Is it open source and free to use commercially?
Yes. The weights are openly released on Hugging Face under the MIT License, which permits commercial use, modification and further distillation. The model is derived from Qwen2.5, which was originally Apache 2.0 licensed; DeepSeek notes this lineage in the model card.
How good is it at math and reasoning for its size?
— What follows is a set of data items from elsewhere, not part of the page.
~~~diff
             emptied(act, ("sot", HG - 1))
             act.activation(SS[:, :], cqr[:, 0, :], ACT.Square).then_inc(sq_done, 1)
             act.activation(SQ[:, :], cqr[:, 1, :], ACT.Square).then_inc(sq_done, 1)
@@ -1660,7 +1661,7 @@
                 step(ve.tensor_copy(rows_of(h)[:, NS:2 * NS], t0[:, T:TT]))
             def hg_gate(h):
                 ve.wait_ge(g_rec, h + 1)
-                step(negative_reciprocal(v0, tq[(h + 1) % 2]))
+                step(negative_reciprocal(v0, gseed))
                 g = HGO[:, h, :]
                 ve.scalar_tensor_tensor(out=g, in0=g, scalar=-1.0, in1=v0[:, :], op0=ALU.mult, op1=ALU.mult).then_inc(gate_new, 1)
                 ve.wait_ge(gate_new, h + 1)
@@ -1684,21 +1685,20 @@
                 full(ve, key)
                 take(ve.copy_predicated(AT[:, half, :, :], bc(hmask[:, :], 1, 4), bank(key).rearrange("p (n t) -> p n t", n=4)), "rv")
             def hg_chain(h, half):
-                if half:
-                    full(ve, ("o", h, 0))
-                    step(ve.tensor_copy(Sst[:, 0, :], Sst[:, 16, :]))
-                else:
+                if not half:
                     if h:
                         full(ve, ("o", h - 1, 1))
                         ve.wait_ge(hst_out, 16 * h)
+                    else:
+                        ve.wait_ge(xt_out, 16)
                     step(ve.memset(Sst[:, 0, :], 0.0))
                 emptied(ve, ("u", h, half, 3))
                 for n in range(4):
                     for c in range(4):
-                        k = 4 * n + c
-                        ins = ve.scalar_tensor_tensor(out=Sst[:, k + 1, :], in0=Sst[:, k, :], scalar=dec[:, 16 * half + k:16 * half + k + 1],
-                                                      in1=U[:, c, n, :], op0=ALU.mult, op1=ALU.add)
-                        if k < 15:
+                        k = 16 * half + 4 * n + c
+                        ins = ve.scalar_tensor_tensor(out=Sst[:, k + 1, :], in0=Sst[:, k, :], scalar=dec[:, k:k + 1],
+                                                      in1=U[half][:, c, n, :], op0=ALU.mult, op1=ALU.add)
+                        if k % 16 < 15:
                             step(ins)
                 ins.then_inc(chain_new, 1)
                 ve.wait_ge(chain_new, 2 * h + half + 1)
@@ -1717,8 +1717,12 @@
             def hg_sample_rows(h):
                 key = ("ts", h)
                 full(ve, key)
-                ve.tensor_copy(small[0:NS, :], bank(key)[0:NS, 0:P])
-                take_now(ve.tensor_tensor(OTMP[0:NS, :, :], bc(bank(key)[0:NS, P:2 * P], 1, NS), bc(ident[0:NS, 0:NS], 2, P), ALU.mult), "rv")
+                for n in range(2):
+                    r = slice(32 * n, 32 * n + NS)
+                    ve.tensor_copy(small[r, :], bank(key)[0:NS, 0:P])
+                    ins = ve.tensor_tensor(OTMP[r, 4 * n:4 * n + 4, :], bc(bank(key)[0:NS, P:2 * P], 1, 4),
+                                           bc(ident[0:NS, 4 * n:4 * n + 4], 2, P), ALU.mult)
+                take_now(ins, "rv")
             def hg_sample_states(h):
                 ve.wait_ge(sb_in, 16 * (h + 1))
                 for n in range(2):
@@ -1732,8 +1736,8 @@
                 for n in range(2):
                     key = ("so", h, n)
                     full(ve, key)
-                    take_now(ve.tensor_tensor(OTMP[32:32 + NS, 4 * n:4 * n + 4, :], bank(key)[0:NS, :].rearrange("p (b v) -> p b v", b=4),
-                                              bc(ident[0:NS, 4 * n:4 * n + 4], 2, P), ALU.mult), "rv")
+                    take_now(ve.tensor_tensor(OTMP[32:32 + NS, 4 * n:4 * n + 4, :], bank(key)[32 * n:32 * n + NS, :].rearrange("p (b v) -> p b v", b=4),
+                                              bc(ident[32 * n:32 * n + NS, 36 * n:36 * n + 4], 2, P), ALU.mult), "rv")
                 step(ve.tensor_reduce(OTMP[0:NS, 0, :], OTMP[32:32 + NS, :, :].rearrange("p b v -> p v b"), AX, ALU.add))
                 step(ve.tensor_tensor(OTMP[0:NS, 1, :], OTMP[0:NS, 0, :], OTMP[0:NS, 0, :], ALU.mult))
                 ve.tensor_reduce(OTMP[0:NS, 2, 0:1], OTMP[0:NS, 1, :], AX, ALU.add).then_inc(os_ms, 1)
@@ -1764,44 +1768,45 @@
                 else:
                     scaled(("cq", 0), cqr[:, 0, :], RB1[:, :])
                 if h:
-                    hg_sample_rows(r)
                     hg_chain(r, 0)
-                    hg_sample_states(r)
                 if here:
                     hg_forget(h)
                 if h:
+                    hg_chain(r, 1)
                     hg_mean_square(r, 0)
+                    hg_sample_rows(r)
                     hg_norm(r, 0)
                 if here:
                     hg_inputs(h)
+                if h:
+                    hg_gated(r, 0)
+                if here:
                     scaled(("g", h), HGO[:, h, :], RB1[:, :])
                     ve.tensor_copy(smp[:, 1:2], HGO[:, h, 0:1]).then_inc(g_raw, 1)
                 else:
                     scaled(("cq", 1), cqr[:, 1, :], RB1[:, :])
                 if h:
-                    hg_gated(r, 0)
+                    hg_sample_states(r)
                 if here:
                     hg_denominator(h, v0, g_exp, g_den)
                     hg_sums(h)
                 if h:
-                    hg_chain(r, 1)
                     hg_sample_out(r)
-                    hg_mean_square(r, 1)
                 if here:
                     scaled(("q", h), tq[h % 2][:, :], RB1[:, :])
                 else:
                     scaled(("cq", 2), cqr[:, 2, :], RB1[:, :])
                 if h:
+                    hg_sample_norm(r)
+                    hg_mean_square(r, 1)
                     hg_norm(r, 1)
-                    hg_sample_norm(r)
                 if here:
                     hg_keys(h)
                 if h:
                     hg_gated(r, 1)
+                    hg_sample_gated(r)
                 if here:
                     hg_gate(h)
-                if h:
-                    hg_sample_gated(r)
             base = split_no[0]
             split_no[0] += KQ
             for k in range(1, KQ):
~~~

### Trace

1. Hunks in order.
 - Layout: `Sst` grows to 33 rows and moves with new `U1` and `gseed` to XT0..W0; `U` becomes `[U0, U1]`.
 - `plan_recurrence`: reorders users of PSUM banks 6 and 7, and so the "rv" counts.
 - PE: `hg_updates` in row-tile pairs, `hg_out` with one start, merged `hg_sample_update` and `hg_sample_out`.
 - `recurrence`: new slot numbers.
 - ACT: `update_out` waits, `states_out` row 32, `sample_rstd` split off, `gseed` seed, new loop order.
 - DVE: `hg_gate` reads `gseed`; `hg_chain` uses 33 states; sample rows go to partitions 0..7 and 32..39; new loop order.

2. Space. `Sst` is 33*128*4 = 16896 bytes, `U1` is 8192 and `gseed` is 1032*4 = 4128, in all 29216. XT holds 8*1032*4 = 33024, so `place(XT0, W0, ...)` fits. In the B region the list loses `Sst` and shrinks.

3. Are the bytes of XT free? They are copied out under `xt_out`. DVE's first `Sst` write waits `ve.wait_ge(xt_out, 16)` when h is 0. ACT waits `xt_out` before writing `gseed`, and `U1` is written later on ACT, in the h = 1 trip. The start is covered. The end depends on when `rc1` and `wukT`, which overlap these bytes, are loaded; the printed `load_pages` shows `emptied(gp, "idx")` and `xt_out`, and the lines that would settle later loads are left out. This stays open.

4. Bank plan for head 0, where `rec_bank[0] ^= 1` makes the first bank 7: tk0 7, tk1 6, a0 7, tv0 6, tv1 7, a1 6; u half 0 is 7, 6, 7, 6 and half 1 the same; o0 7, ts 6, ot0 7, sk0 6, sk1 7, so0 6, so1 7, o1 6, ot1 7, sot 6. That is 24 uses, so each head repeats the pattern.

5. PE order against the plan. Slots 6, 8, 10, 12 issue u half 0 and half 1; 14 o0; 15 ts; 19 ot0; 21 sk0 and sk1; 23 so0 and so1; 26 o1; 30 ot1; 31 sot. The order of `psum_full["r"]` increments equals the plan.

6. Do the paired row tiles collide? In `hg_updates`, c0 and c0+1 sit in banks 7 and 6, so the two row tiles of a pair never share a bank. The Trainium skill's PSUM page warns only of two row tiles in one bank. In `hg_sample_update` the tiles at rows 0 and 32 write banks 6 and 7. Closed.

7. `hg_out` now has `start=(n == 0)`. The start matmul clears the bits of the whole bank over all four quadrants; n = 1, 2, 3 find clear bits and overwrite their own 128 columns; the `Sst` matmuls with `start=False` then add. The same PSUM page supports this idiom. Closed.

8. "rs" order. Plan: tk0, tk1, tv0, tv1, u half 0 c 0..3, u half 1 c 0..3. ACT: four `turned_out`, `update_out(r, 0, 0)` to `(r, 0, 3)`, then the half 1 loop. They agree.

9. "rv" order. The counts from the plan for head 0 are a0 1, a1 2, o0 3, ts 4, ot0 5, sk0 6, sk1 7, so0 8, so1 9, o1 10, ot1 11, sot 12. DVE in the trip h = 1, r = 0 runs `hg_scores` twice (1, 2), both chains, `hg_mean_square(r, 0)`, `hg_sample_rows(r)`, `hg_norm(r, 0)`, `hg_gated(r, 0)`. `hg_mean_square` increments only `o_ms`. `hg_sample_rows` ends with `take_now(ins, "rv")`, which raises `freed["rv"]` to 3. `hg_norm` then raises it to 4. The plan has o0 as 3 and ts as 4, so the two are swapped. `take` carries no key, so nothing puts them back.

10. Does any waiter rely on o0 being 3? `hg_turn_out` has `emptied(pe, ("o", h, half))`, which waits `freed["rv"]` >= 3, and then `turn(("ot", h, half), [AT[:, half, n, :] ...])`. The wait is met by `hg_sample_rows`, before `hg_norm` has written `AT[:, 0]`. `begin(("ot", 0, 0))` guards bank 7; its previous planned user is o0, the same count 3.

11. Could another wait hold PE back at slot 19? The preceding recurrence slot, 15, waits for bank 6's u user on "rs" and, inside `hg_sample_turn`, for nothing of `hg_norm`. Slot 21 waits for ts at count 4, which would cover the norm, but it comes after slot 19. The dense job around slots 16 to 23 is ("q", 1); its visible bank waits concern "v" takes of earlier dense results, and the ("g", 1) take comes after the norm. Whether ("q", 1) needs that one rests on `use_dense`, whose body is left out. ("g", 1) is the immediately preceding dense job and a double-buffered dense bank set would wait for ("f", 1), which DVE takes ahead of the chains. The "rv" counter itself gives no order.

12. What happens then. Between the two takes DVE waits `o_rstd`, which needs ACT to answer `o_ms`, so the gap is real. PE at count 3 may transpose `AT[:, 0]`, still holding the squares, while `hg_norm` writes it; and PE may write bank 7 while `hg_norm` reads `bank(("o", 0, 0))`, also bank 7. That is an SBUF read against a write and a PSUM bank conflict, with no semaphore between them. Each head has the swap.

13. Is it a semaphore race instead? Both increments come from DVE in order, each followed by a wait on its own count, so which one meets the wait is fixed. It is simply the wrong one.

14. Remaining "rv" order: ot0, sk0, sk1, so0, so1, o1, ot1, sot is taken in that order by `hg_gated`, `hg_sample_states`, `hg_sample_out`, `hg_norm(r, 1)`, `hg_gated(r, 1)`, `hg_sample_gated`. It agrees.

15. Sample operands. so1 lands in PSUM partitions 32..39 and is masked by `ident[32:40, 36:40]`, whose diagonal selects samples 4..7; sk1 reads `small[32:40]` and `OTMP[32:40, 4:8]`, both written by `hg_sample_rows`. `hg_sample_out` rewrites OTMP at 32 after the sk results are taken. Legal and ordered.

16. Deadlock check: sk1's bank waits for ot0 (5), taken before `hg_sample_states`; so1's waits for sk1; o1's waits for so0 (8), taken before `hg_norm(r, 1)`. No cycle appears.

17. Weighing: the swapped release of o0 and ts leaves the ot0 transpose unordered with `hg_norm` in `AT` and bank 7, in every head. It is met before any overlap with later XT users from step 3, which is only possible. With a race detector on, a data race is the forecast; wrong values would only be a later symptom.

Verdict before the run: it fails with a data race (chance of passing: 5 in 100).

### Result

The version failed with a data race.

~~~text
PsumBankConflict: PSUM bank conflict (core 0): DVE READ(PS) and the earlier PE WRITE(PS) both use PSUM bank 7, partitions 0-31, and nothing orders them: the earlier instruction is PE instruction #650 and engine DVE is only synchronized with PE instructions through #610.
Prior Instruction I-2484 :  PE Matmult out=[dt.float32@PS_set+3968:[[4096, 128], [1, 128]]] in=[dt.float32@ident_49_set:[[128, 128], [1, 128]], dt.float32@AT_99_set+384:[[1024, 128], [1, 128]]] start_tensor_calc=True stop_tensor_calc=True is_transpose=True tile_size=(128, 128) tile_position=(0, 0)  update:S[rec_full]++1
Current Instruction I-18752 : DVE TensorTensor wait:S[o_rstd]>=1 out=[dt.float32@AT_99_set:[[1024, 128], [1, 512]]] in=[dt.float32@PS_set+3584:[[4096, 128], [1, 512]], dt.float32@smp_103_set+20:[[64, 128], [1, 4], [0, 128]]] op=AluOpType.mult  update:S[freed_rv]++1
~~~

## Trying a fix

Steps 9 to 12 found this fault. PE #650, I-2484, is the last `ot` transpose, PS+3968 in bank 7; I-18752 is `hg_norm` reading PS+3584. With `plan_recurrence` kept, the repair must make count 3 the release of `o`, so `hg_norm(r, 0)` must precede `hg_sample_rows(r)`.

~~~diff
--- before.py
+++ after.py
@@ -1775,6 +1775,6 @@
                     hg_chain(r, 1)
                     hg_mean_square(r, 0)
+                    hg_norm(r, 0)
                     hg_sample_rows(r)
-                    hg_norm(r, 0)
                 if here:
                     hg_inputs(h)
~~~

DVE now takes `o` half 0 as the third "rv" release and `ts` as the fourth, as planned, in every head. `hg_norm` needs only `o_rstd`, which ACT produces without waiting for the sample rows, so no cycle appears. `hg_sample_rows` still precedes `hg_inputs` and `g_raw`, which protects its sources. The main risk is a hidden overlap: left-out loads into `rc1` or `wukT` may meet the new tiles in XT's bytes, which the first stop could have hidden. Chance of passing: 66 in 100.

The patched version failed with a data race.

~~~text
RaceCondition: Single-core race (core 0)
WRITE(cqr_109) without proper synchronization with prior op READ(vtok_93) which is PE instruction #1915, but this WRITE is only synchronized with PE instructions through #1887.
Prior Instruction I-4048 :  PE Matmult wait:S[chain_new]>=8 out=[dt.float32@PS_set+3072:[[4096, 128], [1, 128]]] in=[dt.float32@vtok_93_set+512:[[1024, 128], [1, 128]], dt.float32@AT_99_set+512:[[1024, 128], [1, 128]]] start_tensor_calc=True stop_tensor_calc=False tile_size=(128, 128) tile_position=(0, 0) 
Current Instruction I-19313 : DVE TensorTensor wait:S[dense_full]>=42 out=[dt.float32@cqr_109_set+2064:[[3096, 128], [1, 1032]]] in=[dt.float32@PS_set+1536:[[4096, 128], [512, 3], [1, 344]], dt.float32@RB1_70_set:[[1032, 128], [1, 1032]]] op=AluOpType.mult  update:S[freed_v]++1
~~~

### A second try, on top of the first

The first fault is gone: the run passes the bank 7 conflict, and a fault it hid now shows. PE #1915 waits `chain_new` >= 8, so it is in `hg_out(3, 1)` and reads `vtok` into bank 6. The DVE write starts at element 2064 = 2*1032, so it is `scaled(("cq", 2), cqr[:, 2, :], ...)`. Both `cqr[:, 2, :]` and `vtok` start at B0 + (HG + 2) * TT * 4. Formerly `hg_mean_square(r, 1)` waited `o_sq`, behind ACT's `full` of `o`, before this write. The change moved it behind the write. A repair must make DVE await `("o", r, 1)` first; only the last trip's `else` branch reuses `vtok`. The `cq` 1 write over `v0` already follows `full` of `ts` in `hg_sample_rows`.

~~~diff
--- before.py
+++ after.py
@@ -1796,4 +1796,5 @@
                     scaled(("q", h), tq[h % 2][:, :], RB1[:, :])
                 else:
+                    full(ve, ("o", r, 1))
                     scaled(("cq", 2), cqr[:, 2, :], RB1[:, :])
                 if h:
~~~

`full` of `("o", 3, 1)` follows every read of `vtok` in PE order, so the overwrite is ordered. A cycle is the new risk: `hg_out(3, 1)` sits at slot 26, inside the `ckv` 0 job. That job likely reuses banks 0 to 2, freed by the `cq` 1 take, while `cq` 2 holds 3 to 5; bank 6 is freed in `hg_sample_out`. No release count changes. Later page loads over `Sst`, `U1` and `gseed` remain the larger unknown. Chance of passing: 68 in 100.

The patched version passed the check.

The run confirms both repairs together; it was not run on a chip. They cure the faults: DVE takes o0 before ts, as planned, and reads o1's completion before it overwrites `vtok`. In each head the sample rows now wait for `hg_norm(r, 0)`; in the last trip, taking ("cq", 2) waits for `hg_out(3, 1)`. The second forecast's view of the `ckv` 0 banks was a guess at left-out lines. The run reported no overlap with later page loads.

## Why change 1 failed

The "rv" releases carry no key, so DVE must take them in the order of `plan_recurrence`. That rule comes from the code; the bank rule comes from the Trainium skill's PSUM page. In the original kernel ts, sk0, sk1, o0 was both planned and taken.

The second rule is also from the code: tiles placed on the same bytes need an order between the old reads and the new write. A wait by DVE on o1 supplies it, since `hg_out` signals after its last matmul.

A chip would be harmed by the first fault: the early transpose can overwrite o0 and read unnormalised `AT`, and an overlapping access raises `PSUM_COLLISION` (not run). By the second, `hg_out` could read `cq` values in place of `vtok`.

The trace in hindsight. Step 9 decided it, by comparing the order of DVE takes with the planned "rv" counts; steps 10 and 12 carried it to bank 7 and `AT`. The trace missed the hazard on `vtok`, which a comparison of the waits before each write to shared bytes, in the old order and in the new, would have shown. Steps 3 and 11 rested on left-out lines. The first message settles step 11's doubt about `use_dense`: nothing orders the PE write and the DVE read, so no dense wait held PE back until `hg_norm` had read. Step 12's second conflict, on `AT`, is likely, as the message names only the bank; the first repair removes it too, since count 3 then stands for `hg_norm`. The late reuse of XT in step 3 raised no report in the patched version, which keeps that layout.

Very strong for a sub-2B model. DeepSeek reports 83.9% on MATH-500 and 28.9% pass@1 (52.7% cons@64) on AIME 2024, plus 33.8% on GPQA Diamond — beating much larger non-reasoning models on competition math, though coding (16.9% on LiveCodeBench) is weaker.
Can it run locally?
Yes. At 1.5B parameters it fits on consumer hardware — it can run on a CPU with around 16GB of RAM or a low-end GPU, and is packaged for local runtimes such as Ollama (deepseek-r1:1.5b), llama.cpp and vLLM. DeepSeek recommends a generation length up to 32,768 tokens for its reasoning traces.